Results sorted in ascending F1-score order. We also report the results of three competitors in the original competition (first place, middle, and last, 13th place), table 3 in Lee et al.²⁶ $A R_{i}$ stands for the area under the trajectory along the ith PC, similarly $C C_{i}$ . The place of PCAT in parenthesis corresponds to our ranking had we competed.

Classifiers' results

We tested the two pipelines that are described in the Methodology section: PCAT, which classifies according to predefined rules about the trajectory types, and $P C A T_{L R}$ , which extracts meta-features from the trajectories and trains a linear regression (LR) on these features to predict churn or not.

We tested PCAT with various configurations of the smoothing parameter $λ$ and the threshold parameter $τ$ . We ran $P C A T_{L R}$ with three meta-features: AR (area under the trajectory curve), CC (change count − the number of times the line changes trend), and TV. The coefficients of all three features were negative in the logistic regression, which is in line with our working hypothesis that the larger the variability (quantified by TV and CC), the lower the chances of churning.

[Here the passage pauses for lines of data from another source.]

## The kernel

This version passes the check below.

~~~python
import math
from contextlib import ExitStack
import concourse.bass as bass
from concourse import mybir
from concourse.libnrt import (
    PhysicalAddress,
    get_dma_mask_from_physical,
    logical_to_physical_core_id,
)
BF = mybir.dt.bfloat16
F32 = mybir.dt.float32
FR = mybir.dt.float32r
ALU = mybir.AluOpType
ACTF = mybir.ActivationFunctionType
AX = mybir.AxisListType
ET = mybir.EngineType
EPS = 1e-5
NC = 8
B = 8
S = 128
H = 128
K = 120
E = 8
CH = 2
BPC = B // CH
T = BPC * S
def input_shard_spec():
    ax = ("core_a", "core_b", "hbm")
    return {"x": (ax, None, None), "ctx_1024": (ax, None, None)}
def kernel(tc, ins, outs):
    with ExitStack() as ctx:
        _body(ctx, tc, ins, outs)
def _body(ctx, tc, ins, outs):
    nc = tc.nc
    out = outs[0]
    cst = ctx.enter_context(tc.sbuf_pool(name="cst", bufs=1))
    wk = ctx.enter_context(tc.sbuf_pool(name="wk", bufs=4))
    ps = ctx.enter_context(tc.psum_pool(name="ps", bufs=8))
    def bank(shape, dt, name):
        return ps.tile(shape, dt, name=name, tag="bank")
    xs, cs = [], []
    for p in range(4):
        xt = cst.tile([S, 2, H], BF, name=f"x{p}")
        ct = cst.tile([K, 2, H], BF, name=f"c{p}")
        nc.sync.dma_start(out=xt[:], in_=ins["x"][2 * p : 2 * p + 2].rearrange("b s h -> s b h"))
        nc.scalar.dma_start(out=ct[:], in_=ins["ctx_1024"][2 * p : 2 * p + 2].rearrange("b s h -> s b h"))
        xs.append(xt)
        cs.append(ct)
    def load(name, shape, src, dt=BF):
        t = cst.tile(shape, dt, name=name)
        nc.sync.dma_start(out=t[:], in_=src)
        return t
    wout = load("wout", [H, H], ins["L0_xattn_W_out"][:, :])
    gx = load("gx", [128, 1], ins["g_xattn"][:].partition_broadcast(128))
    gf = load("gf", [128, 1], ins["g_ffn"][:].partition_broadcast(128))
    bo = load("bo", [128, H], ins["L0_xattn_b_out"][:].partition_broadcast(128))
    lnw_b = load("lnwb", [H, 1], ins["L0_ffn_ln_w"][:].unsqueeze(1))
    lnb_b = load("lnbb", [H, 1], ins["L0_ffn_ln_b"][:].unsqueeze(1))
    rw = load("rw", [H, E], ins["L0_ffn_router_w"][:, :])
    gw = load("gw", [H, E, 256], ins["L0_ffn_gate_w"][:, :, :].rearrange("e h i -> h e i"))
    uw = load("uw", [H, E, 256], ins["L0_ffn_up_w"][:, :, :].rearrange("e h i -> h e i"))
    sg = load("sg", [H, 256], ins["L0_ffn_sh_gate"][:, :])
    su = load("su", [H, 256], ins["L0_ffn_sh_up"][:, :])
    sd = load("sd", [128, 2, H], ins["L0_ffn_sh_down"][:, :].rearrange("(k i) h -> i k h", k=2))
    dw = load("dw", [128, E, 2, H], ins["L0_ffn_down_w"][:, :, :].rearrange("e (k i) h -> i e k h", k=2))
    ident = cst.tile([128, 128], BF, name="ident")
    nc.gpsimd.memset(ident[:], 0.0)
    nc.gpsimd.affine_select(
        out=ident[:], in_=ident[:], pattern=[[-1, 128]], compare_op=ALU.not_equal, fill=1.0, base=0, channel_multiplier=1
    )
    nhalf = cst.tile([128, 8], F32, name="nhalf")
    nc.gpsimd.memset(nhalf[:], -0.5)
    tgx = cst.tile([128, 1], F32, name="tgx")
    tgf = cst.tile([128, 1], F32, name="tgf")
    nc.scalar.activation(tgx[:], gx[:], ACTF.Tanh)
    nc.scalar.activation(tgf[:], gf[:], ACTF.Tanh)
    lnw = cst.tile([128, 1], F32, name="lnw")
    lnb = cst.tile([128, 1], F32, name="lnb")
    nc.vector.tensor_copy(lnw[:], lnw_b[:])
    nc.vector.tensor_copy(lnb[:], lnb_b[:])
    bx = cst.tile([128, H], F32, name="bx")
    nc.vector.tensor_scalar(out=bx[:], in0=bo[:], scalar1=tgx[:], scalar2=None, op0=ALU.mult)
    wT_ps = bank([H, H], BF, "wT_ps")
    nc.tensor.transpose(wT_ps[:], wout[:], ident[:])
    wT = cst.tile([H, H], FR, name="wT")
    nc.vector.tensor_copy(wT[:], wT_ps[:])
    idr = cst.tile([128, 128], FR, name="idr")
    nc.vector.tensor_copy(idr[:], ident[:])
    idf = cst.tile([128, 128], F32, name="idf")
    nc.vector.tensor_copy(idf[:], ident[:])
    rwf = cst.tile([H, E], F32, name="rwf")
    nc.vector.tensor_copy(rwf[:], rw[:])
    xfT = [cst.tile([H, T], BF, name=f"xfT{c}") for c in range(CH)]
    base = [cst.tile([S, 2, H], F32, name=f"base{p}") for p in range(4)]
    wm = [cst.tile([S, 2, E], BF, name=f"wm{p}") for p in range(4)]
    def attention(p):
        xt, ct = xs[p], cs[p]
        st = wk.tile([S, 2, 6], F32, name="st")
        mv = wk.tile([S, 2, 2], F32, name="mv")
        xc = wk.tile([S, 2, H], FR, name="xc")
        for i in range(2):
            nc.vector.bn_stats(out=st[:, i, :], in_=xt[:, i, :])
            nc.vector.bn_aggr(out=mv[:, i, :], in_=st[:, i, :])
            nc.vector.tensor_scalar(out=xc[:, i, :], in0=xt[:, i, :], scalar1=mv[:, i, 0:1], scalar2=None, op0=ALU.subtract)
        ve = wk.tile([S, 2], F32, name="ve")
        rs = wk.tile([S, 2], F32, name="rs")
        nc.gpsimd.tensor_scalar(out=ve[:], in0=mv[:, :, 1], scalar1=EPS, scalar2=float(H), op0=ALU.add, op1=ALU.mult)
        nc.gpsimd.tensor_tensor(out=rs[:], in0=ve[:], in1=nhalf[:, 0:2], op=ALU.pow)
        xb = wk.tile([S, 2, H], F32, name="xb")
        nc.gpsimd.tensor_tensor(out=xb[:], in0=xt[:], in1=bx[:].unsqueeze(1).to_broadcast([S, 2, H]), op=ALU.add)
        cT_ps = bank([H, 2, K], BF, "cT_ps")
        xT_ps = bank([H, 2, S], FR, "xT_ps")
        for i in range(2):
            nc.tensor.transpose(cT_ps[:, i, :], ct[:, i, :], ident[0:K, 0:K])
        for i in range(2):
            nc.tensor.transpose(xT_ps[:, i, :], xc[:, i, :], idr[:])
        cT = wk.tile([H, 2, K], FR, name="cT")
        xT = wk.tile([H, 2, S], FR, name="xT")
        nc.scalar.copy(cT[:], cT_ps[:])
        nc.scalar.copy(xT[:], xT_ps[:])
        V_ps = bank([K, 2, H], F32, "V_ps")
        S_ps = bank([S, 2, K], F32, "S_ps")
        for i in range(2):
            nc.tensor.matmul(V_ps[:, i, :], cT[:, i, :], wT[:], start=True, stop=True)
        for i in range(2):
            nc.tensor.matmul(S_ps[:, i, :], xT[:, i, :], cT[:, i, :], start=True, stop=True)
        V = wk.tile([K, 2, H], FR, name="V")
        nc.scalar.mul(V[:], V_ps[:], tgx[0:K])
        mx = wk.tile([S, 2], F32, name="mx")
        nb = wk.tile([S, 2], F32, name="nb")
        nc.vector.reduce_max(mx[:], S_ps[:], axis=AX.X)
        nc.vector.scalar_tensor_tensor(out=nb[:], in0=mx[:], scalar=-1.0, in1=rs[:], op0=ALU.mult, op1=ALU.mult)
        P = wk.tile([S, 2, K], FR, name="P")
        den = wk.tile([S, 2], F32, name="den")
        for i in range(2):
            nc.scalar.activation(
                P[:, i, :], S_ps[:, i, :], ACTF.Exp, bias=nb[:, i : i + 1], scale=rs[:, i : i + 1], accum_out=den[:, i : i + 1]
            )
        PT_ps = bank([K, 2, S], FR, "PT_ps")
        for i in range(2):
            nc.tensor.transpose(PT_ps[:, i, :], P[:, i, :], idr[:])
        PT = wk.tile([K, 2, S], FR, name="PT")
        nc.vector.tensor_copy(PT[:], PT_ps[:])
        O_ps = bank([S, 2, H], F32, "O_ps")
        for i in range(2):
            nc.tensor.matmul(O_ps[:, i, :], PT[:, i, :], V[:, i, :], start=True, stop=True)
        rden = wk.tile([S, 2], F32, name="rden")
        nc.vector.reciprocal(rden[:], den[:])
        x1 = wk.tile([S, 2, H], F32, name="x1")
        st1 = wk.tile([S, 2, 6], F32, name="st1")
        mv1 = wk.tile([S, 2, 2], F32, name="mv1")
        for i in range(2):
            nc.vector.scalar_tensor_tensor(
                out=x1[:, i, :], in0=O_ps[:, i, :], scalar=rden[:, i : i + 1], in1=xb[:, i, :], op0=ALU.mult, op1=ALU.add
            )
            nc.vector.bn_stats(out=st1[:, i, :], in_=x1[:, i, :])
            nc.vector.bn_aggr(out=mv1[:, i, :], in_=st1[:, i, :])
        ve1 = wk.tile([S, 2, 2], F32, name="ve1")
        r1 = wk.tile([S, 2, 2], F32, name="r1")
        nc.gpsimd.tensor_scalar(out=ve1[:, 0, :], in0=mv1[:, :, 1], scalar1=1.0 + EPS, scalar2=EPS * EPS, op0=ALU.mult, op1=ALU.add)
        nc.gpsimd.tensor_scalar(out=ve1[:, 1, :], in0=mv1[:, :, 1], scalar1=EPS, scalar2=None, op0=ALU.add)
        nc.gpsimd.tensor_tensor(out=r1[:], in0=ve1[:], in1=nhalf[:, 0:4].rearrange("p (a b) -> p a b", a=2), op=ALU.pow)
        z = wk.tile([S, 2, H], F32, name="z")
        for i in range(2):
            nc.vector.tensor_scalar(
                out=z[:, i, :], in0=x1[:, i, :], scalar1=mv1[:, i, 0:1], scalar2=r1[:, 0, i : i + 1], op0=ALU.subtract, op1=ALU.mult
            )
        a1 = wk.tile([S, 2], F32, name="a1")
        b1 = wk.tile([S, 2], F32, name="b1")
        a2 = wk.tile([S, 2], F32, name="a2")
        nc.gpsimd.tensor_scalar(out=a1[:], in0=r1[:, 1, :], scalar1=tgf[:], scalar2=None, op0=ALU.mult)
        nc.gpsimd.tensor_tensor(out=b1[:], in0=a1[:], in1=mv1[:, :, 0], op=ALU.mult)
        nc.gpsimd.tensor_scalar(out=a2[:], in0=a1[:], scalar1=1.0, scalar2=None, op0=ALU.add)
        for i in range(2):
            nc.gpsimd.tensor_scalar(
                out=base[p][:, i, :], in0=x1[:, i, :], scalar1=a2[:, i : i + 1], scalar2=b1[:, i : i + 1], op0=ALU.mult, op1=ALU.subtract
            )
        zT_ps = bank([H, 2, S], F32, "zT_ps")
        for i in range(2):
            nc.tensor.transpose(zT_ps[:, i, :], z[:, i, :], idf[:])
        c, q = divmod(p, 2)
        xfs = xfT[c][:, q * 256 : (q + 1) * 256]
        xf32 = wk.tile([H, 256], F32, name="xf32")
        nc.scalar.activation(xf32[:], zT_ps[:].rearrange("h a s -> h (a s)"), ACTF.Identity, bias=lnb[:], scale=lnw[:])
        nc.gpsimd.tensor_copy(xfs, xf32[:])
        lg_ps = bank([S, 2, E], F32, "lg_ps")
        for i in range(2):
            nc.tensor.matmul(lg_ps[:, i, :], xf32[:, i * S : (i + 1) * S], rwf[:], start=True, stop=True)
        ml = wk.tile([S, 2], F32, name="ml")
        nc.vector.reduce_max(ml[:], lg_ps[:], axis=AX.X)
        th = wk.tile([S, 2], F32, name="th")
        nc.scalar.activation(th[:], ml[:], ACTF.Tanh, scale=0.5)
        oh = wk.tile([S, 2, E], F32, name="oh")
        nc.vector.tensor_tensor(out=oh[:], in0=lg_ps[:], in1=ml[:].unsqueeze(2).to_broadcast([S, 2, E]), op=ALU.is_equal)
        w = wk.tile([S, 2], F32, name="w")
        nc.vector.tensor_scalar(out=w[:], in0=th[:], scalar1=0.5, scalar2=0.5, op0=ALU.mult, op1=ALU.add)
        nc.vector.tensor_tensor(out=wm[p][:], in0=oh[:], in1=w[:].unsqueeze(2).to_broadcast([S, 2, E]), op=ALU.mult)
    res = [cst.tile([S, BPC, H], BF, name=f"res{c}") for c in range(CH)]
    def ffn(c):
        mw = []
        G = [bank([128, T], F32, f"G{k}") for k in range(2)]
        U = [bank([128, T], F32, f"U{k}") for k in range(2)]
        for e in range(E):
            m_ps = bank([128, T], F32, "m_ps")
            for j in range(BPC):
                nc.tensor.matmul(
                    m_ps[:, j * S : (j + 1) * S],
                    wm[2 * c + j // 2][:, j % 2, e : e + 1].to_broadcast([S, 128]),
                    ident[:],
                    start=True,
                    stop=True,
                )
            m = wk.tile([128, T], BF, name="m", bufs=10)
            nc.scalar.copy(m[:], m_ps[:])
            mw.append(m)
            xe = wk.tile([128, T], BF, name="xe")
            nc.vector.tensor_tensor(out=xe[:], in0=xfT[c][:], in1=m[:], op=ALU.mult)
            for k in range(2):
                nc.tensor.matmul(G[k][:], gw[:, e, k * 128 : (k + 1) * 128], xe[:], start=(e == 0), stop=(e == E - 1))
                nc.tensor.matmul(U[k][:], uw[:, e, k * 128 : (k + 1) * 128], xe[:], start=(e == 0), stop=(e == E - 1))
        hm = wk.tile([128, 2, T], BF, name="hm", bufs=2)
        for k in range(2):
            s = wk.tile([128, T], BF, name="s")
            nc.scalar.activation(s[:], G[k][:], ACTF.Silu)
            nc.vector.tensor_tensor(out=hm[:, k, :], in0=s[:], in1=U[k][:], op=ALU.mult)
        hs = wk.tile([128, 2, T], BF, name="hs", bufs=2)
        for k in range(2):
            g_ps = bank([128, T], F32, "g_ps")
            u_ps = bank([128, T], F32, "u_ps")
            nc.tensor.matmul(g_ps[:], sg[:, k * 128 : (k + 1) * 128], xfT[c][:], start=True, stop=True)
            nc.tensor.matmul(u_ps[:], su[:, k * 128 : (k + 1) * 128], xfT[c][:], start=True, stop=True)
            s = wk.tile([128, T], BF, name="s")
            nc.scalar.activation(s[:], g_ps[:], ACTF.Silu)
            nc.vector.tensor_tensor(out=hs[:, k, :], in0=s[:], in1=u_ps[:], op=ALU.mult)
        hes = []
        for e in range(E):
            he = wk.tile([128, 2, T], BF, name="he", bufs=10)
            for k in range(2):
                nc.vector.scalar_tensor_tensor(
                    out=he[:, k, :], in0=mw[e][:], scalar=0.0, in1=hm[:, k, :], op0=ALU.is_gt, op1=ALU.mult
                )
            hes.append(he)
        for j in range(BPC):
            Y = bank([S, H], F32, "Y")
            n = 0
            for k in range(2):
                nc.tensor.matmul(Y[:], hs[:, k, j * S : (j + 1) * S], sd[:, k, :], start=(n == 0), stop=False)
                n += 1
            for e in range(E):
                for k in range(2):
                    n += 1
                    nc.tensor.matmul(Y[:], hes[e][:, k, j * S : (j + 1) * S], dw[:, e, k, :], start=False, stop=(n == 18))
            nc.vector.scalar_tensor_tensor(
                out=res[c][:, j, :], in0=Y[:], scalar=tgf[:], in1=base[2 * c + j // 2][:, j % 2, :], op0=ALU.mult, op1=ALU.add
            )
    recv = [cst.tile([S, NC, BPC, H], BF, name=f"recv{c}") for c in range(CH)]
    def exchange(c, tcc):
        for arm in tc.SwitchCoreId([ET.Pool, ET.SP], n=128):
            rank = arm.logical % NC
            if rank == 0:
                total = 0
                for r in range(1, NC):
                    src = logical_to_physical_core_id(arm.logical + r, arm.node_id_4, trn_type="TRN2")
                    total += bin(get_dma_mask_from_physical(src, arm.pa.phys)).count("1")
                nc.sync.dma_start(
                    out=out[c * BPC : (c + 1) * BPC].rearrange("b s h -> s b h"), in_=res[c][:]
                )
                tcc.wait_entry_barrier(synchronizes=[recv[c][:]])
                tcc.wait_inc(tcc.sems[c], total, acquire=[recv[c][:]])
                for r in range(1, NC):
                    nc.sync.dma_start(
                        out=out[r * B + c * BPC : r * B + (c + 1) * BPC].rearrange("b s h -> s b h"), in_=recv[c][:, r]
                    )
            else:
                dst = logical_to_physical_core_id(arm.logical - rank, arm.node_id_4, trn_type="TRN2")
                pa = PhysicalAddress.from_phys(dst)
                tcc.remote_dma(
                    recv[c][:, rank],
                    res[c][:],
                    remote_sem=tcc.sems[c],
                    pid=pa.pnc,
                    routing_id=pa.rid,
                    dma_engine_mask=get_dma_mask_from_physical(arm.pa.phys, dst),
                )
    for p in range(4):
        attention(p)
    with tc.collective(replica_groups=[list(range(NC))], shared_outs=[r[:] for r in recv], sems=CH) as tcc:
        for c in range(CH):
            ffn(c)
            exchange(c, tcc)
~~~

We trained a data-driven black-box learning algorithm to benchmark our theory-driven white-box approach. Concretely, we trained a random forest classifier over the nonaveraged data features, namely the 17 × 7 = 119 features of the 7 OP days. We used Python's sklearn with the following parameters. For batch1: max_depth = 6, min_samples_split = 10, n_estimators = 500, min_samples_leaf = 5; for batch 2: max_depth = 8, min_samples_split = 15, n_estimators = 800, min_samples_leaf = 5.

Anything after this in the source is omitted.